_ACTIVITY_.
Which lines below contain "strongest"? Copy every one of them.

Records from a data source:
"""

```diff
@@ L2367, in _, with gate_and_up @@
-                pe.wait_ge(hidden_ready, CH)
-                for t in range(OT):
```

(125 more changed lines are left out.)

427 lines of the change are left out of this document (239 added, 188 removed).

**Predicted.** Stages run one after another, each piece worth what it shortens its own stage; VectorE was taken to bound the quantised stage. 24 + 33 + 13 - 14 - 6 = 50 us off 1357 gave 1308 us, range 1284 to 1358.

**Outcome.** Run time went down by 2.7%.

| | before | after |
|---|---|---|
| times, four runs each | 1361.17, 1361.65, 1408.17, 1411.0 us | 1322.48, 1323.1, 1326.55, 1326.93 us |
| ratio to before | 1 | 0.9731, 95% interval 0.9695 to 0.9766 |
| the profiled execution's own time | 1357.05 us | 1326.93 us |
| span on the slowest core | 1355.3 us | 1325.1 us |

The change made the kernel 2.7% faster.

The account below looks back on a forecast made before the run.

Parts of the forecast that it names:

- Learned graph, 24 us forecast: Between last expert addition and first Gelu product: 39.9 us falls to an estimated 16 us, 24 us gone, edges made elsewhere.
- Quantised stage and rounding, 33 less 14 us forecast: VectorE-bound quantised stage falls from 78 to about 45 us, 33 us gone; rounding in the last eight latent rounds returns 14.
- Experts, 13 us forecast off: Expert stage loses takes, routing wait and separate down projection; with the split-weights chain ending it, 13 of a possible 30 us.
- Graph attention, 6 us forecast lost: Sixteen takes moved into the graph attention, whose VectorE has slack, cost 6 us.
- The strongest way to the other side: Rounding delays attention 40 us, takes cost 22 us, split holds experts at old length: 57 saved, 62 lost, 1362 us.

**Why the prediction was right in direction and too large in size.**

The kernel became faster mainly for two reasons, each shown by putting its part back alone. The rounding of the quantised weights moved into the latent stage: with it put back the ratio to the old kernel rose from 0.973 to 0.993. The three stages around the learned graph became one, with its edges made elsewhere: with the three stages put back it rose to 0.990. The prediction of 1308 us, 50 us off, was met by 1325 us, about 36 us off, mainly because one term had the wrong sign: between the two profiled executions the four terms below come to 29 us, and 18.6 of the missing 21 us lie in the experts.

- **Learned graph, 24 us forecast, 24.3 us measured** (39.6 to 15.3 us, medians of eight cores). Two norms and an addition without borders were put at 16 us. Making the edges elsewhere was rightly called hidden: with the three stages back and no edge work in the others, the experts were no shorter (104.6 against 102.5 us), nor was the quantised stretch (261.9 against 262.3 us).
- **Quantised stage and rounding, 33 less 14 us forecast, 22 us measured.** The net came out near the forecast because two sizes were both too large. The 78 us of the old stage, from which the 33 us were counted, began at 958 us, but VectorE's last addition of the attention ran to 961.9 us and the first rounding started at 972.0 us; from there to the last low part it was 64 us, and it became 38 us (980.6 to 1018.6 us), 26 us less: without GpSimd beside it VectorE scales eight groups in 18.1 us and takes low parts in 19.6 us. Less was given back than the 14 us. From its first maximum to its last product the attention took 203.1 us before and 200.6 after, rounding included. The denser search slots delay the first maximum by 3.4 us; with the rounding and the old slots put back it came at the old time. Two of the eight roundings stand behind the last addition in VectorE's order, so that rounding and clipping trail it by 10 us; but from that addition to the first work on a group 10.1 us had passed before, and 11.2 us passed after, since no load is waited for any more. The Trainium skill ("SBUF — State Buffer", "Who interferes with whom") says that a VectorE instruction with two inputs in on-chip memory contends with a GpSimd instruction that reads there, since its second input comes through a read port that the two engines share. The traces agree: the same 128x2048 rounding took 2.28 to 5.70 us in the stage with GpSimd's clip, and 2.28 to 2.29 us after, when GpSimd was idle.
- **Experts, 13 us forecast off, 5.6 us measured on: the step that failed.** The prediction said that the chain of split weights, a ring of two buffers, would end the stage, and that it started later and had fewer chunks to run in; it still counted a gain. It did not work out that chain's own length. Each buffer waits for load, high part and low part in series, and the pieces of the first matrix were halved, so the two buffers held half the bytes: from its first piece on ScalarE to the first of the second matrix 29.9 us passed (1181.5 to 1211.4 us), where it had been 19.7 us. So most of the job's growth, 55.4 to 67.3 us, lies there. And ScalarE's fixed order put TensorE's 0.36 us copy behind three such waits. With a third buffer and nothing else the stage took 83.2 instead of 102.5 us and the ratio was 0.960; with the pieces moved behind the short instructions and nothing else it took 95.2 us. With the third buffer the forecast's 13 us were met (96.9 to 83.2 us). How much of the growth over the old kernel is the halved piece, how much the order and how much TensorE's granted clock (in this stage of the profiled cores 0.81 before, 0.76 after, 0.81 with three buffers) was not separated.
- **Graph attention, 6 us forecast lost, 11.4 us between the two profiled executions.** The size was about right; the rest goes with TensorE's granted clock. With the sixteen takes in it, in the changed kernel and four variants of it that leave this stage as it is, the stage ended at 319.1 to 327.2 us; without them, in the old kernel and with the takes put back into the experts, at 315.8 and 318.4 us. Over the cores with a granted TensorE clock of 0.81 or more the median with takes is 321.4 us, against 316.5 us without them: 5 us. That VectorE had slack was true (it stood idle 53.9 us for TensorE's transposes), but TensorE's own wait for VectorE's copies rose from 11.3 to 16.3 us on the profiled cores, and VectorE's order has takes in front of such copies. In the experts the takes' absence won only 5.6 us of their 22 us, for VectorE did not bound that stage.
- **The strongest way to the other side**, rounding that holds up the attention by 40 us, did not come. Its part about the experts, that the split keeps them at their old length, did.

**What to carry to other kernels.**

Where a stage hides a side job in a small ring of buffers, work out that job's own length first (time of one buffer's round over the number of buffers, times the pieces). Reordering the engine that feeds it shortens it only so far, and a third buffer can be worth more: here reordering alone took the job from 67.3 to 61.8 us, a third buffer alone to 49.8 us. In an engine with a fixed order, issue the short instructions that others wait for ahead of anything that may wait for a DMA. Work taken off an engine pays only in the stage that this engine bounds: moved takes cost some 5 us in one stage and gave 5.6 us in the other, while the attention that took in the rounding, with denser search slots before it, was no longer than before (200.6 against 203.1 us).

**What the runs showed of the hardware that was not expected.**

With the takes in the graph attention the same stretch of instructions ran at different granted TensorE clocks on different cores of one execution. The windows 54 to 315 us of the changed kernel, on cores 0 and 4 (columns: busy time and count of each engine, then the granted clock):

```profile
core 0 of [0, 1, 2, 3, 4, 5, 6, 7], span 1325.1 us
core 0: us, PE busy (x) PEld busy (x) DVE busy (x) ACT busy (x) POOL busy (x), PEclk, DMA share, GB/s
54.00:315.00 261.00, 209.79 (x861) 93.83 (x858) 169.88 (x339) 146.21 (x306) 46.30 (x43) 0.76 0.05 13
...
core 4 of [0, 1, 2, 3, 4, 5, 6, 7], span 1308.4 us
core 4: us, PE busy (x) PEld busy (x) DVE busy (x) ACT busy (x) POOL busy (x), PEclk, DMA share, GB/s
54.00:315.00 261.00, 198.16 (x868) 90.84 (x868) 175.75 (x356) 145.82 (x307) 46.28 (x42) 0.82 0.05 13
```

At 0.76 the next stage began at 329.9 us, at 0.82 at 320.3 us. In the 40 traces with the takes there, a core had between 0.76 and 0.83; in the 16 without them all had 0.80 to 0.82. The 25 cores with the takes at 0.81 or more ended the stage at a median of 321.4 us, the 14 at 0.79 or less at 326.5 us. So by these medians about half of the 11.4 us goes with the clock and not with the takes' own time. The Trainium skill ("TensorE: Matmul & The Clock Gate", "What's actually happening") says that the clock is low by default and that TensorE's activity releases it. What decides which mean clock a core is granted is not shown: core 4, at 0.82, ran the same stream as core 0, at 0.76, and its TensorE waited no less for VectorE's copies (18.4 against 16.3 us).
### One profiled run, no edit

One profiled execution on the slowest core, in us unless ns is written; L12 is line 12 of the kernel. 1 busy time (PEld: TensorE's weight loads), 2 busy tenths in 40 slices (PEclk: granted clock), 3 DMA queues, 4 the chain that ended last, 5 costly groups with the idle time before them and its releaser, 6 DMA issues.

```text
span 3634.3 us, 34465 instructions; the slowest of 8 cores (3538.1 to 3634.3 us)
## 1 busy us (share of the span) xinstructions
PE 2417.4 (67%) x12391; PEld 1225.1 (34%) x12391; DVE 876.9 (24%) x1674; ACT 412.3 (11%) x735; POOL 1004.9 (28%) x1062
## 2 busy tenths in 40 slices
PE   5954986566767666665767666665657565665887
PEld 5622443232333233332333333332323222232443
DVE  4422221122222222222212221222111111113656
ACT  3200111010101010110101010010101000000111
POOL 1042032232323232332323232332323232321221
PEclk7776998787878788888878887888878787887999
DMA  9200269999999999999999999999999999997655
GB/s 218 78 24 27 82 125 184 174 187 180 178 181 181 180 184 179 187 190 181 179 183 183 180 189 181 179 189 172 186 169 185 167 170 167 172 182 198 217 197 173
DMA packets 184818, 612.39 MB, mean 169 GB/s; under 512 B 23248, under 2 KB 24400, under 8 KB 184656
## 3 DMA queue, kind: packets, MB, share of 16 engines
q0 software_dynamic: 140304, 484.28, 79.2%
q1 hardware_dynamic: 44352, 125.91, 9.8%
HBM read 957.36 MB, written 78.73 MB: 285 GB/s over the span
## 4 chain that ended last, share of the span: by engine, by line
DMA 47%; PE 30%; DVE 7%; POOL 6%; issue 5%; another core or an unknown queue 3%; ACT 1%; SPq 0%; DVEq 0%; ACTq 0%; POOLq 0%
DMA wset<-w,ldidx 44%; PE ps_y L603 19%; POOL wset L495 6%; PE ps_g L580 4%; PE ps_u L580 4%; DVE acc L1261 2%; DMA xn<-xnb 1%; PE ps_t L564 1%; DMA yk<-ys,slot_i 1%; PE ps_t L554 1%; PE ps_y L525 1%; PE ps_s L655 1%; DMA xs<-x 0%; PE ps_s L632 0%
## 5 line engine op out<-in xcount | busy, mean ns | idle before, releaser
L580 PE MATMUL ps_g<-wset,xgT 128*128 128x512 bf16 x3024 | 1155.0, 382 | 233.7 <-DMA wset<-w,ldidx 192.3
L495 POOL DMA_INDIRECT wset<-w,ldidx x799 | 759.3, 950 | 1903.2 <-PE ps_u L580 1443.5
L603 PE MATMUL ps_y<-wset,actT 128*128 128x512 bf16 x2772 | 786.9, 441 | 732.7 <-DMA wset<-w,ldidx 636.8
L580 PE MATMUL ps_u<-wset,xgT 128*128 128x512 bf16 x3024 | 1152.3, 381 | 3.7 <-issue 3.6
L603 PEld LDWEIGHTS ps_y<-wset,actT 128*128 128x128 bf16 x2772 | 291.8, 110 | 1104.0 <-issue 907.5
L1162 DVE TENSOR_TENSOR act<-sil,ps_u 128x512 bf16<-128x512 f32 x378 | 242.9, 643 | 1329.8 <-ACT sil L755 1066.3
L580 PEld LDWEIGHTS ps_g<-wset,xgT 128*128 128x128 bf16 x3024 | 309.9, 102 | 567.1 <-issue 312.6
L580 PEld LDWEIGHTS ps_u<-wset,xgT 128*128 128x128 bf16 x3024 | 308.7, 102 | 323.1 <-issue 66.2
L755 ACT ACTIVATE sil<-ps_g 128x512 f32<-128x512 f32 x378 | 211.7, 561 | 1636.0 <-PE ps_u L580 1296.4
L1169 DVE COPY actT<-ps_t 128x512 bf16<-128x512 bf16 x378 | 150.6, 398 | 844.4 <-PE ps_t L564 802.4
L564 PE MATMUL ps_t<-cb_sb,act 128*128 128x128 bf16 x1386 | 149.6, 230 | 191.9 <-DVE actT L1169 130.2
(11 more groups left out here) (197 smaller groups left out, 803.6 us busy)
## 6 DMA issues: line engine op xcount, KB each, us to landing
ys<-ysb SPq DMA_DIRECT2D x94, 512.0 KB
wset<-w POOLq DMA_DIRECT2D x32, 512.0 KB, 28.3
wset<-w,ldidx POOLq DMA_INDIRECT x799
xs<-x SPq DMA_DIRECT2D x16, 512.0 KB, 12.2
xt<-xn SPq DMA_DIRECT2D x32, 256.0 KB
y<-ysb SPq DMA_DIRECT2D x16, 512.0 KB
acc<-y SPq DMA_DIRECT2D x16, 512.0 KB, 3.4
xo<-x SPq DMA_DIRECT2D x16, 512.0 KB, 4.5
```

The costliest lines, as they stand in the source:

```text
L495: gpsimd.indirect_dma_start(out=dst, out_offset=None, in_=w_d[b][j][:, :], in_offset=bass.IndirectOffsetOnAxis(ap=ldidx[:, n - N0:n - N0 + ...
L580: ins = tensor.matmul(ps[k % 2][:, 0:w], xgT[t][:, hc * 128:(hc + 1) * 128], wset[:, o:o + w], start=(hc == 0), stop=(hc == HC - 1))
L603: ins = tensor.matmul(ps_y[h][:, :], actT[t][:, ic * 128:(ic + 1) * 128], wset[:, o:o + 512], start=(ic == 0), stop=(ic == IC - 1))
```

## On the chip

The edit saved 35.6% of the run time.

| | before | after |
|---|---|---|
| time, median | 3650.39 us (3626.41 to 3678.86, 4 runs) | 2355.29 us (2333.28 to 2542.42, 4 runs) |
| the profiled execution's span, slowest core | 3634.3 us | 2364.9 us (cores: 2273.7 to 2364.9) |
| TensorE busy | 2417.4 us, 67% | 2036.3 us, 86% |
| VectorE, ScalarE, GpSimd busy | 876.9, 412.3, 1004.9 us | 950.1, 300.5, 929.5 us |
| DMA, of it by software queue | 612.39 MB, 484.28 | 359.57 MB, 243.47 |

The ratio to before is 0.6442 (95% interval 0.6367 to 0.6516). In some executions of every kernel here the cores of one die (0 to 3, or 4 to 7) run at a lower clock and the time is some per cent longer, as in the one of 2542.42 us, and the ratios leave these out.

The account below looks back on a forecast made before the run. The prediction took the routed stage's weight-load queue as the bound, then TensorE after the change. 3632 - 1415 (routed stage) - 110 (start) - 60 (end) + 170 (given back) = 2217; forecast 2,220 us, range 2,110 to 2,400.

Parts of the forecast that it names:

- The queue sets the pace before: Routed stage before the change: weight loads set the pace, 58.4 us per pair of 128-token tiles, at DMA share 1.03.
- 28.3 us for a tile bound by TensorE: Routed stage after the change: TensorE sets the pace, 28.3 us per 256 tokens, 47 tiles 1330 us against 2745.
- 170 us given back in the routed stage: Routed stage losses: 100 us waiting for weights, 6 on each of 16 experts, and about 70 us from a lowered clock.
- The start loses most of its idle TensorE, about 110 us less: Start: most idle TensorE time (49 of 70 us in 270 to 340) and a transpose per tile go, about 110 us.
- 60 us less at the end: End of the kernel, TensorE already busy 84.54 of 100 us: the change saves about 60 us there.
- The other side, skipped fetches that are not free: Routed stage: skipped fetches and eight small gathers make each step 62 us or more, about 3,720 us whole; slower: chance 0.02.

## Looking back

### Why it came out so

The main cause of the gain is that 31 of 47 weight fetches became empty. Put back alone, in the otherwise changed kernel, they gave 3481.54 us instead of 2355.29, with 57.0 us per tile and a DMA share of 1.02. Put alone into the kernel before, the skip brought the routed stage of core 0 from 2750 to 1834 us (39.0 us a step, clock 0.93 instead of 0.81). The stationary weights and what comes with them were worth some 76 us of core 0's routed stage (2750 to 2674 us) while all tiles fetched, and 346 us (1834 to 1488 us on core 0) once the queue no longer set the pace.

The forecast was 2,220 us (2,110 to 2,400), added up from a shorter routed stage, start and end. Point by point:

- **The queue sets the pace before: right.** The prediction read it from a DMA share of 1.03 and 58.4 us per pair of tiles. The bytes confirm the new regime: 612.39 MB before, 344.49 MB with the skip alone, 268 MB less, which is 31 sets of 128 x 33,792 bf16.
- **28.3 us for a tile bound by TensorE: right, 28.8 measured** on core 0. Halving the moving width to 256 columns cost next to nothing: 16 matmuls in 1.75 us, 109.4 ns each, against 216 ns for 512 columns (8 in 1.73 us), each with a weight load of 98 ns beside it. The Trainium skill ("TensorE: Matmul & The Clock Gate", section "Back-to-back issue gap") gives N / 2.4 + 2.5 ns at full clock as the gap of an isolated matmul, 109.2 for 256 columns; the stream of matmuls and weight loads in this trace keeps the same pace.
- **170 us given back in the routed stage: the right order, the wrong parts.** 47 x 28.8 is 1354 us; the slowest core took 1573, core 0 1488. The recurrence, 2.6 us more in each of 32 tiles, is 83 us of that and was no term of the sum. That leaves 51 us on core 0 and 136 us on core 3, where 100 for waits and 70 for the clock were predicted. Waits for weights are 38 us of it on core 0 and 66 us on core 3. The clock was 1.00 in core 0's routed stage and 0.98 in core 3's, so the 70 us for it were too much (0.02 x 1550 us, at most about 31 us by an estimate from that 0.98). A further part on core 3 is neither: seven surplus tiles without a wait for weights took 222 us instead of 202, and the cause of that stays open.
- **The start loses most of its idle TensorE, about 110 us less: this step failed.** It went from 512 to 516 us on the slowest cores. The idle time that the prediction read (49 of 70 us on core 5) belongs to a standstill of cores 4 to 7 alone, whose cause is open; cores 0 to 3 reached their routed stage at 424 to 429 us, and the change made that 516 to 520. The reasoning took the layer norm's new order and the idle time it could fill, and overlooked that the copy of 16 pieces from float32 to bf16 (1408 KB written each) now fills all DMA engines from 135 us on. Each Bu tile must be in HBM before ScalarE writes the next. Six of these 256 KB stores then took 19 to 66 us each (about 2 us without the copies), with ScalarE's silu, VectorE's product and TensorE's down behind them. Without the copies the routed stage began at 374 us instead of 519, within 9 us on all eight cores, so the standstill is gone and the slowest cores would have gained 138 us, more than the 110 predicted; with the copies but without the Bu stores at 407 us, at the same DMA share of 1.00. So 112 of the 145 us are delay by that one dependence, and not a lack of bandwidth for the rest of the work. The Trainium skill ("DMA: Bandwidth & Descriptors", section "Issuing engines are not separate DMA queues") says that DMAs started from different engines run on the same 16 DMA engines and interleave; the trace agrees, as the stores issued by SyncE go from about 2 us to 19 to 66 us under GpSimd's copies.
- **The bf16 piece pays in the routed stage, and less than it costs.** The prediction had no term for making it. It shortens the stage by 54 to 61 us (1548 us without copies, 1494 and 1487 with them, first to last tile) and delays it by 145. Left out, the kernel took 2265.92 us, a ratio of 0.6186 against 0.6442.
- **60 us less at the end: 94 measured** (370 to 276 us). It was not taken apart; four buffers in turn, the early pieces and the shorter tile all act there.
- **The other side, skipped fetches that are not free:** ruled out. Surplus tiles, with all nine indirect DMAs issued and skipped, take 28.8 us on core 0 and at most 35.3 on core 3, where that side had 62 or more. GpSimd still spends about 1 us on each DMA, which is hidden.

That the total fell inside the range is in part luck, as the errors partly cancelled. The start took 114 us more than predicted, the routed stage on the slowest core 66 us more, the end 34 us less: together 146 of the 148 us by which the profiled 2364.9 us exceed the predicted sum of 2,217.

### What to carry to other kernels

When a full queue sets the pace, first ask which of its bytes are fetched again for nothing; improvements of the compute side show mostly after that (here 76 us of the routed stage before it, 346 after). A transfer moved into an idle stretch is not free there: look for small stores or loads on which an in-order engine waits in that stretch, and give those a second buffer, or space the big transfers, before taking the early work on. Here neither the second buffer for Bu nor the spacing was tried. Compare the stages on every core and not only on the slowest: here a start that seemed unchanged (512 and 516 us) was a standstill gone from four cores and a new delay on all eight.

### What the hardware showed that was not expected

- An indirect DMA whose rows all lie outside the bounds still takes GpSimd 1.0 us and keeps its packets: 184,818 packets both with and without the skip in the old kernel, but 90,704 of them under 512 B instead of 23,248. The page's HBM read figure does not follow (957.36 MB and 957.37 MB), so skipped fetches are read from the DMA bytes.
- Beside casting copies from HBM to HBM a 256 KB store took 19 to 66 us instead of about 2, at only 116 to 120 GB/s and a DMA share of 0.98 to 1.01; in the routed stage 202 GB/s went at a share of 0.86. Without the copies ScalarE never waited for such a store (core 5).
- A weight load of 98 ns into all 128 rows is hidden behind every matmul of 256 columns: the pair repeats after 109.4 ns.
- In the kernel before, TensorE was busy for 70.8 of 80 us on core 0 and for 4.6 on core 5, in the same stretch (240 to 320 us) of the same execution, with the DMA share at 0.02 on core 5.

"""

_SOLUTION TO THIS TASK_.
- The strongest way to the other side: Rounding delays attention 40 us, takes cost 22 us, split holds experts at old length: 57 saved, 62 lost, 1362 us.
- **The strongest way to the other side**, rounding that holds up the attention by 40 us, did not come. Its part about the experts, that the split keeps them at their old length, did.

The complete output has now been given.